Lovat, P., Grant, S., Andrew, T., Paragh, G., Sloan, P., Labus, M. and Armstrong, Jane (2025) A-407 Harnessing machine learning to the immuohistochemical expression of AMBRA1 and Loricin to identify non-ulcerated AJCC Stage I/II melanomas at high-risk of metastasis. EJC Skin Cancer, 3. p. 100493. ISSN 27726118

Item Type: Article

Abstract

Background: Precision-based personalised biomarkers able to identify both low-risk and high-risk patient subpopulations with localised cutaneous melanoma are urgently needed to guide clinical follow up and treatment stratification.

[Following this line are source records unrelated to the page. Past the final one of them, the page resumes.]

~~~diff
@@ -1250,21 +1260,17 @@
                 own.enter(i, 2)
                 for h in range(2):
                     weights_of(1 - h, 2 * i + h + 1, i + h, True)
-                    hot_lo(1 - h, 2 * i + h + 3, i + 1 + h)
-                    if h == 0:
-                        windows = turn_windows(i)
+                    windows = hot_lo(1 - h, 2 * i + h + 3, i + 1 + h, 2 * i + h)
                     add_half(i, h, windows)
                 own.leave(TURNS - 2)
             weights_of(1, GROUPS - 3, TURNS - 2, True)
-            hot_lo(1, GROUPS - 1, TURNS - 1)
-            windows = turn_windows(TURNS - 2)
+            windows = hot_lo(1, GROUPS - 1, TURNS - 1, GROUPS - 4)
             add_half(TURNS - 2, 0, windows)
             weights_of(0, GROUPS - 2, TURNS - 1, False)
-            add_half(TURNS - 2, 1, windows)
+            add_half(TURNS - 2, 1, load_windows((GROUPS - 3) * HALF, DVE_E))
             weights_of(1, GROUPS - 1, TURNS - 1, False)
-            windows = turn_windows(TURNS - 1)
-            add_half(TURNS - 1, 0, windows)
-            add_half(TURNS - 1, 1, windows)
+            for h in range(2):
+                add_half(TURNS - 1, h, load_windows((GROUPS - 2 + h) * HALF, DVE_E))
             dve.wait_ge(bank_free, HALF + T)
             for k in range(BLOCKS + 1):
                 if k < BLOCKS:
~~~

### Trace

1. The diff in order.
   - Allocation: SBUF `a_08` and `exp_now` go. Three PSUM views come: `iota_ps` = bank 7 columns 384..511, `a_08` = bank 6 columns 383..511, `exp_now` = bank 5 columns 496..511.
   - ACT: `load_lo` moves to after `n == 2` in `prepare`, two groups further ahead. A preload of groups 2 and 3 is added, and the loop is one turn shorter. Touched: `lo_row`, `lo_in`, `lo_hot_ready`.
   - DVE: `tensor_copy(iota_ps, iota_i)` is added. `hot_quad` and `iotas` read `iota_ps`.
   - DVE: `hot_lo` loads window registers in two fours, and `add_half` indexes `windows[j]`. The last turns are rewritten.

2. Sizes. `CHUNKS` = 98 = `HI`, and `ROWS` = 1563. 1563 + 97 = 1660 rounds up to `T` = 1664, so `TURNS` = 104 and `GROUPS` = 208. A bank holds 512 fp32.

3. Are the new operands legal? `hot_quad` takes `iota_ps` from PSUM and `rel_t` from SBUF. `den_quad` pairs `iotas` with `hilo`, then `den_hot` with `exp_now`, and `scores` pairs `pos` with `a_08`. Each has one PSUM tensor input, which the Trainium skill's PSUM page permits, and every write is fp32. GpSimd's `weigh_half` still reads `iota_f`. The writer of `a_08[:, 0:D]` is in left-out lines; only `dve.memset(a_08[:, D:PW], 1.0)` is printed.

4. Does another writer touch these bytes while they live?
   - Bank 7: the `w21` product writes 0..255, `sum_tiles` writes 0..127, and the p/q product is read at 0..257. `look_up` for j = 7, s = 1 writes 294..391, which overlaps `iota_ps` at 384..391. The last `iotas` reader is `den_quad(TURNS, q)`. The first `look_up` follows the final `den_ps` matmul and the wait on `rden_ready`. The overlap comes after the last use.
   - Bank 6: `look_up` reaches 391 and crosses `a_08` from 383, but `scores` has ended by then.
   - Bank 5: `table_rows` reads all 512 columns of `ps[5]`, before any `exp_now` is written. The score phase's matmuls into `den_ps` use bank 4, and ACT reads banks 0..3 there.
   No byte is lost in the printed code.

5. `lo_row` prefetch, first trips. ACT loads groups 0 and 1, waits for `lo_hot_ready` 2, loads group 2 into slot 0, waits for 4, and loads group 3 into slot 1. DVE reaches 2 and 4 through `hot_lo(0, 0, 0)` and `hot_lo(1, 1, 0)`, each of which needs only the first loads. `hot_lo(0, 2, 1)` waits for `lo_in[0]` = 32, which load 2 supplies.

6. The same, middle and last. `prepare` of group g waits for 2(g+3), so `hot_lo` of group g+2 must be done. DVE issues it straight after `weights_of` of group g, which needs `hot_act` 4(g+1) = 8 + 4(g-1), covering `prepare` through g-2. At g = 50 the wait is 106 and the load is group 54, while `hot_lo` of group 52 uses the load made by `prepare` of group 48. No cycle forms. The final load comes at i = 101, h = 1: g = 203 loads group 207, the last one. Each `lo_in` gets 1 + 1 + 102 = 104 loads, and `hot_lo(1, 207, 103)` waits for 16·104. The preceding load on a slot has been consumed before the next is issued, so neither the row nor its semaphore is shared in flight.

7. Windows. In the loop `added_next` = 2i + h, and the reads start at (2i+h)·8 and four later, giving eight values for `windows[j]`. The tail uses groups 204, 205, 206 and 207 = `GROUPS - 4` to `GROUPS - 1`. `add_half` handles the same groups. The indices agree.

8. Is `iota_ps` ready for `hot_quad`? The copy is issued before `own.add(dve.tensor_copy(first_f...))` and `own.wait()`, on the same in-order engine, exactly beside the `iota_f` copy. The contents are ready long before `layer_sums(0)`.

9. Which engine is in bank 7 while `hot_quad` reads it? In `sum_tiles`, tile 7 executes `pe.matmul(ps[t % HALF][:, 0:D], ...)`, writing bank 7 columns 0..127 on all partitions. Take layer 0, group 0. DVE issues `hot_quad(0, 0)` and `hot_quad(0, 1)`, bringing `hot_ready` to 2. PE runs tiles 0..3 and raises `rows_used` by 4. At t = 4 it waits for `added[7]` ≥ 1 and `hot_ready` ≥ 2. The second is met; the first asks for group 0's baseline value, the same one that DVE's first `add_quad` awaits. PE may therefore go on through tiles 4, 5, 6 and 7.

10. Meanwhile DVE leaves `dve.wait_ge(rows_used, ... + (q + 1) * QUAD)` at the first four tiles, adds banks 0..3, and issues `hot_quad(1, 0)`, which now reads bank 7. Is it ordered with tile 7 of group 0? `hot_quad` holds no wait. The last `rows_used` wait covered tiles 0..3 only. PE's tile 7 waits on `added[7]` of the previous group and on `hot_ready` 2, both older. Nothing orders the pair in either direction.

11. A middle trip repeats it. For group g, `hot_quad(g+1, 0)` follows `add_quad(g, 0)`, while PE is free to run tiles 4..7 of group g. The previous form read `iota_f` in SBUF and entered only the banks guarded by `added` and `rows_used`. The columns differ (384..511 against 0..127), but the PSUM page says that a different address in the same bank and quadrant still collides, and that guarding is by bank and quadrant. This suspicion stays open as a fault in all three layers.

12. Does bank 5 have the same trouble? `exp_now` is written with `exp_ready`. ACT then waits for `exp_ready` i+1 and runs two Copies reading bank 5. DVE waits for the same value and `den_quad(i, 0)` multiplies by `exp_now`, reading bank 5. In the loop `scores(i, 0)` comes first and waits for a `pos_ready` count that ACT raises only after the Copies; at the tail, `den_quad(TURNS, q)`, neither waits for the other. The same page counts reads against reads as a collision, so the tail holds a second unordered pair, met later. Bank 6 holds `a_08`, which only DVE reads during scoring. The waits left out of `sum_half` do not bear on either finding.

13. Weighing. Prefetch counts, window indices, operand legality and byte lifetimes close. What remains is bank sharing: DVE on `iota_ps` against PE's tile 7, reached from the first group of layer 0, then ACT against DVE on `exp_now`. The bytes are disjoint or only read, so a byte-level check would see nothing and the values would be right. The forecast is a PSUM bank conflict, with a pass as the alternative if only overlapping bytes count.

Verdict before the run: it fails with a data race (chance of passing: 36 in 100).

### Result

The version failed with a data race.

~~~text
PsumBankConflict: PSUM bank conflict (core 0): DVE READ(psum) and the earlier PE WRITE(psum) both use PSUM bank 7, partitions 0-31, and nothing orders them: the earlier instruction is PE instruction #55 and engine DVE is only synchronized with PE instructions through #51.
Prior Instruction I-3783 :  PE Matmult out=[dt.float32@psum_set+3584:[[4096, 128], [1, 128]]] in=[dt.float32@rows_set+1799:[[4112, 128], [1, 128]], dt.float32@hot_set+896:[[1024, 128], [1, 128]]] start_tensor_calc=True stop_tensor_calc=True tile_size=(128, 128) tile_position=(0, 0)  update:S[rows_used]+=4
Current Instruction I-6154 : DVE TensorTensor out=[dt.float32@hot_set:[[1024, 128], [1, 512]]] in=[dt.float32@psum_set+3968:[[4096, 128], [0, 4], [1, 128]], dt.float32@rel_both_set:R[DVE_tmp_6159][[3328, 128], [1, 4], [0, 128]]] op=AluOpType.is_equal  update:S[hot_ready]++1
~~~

We recently validated the combined immunohistochemical expression of AMBRA1 and Loricrin (AMBLor) in the epidermis overlying non-ulcerated AJCC stage I/II melanomas as prognostic biomarker able to accurately identify genuinely low-risk patient subpopulations (NPV >96%, clinical sensitivity >95%, Ewen et al Brit J Dermatol. 2024). To further identify distinct subsets of patients with non-ulcerated AJCC stage I/II melanomas ar high risk of metastasis, the present study aimed to develop a machine learning (ML) risk-prediction model combining AMBLor ‘at -risk’ status with specific patient clinical and tumour pathological features.
Methods: Using commonly and widely used ML models, ML algorithms were trained and tested using three internationally distinct retrospective-prospective cohorts of AMBLor at-risk non-ulcerated AJCC stage I/II melanomas (n=552).

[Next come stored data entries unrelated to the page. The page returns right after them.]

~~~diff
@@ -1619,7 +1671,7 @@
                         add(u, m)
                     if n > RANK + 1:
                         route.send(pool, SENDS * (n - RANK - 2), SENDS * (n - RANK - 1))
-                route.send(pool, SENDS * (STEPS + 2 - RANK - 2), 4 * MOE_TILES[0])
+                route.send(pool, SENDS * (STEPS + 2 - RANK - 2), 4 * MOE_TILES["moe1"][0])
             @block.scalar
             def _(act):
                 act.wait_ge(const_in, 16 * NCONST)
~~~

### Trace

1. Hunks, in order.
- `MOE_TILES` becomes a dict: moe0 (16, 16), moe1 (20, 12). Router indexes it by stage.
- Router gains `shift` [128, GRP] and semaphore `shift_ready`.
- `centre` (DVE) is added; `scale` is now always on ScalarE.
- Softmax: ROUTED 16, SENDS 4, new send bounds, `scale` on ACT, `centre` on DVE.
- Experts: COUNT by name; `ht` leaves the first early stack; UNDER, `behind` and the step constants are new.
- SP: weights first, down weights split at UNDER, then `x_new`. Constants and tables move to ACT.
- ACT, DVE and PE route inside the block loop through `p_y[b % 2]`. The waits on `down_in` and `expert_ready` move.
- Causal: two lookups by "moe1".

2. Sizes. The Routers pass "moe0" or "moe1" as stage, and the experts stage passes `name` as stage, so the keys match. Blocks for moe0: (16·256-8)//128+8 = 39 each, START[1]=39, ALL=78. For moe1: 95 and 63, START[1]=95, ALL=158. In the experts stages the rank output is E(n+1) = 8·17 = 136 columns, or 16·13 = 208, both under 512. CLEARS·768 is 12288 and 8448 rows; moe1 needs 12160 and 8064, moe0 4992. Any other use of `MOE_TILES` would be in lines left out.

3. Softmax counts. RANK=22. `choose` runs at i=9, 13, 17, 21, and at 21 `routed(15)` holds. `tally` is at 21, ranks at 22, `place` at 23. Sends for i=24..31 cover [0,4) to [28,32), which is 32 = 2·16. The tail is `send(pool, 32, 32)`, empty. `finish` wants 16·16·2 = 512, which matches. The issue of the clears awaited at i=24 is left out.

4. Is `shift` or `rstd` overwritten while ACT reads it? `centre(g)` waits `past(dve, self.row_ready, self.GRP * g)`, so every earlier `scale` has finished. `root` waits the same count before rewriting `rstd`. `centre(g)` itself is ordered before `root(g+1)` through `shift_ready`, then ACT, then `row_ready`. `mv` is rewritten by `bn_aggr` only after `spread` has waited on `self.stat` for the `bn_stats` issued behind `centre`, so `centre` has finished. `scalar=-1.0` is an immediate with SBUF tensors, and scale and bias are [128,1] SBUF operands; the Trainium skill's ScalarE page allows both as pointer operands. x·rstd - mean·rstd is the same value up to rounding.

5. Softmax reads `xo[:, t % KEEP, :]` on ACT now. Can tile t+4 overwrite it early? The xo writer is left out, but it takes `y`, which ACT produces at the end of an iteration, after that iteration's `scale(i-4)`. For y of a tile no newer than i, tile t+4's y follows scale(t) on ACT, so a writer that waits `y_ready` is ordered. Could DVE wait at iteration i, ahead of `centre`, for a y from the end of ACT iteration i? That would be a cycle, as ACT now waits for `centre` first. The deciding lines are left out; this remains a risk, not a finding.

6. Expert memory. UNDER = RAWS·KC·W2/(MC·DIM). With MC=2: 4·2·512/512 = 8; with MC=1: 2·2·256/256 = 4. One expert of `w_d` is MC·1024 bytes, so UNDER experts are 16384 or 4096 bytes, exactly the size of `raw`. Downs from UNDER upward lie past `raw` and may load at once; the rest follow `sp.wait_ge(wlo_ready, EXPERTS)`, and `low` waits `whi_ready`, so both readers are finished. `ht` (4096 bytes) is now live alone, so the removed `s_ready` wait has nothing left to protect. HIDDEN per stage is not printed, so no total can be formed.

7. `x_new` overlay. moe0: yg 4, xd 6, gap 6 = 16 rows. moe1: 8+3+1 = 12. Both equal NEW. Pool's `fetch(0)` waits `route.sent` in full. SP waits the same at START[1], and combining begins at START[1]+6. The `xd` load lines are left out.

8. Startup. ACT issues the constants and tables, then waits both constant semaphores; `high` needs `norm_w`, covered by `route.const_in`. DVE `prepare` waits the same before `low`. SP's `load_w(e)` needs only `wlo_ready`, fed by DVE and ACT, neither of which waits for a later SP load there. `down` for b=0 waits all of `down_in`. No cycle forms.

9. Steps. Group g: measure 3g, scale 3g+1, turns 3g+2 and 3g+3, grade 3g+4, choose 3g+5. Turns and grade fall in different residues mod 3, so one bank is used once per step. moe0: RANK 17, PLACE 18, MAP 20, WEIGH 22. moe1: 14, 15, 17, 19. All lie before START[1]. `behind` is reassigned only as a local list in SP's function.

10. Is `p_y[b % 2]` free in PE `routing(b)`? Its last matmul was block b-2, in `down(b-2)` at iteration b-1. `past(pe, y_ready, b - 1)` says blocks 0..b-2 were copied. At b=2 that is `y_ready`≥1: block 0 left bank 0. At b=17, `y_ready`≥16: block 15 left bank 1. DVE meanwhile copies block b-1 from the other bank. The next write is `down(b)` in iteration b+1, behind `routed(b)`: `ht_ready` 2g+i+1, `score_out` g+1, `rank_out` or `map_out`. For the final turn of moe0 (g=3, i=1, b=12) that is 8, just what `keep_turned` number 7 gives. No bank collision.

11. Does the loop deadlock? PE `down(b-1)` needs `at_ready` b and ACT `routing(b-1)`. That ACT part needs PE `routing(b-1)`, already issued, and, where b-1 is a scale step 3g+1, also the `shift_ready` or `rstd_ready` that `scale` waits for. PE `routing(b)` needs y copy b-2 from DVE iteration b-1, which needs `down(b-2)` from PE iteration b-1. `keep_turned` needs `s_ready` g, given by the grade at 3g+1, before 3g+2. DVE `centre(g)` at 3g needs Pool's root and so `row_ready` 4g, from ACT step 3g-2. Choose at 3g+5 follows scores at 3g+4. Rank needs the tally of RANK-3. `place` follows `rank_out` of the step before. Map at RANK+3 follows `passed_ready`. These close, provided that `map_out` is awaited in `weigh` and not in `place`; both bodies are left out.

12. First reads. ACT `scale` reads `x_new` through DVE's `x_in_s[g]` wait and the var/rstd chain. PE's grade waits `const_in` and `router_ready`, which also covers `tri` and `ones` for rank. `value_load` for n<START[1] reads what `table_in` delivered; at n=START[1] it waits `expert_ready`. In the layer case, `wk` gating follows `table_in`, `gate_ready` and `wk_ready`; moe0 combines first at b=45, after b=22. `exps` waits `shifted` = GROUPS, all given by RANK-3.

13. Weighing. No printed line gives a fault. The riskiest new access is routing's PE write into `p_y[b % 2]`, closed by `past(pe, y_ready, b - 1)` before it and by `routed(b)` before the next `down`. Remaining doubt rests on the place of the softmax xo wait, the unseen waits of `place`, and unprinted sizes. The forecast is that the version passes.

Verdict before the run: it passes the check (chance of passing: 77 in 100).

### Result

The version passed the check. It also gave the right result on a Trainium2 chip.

Results: Based on a training: test data split of 50:50, 20% of patients were defined as high-risk, with a 5-year recurrence-free survival (RFS) probability of 56% (Log-rank [Mantel-Cox) P < 0.0001, HR 6.88, 95% CI 3[PL1].03-15.63, clinical specificity 87.2%, PPV 44.4%).
Further validation of the ML algorithms in a 4th independent retrospective-prospective cohort of 120 AMBLor at-risk non-ulcerated localised melanomas derived from the UK identified 24% patients as high-risk, with a 5-year RFS of 56.3% (Log-rank [Mantel-Cox) P < 0.0001, HR 7.59, 95% CI 2.94-19.6, clinical specificity 82.1%, PPV 50%).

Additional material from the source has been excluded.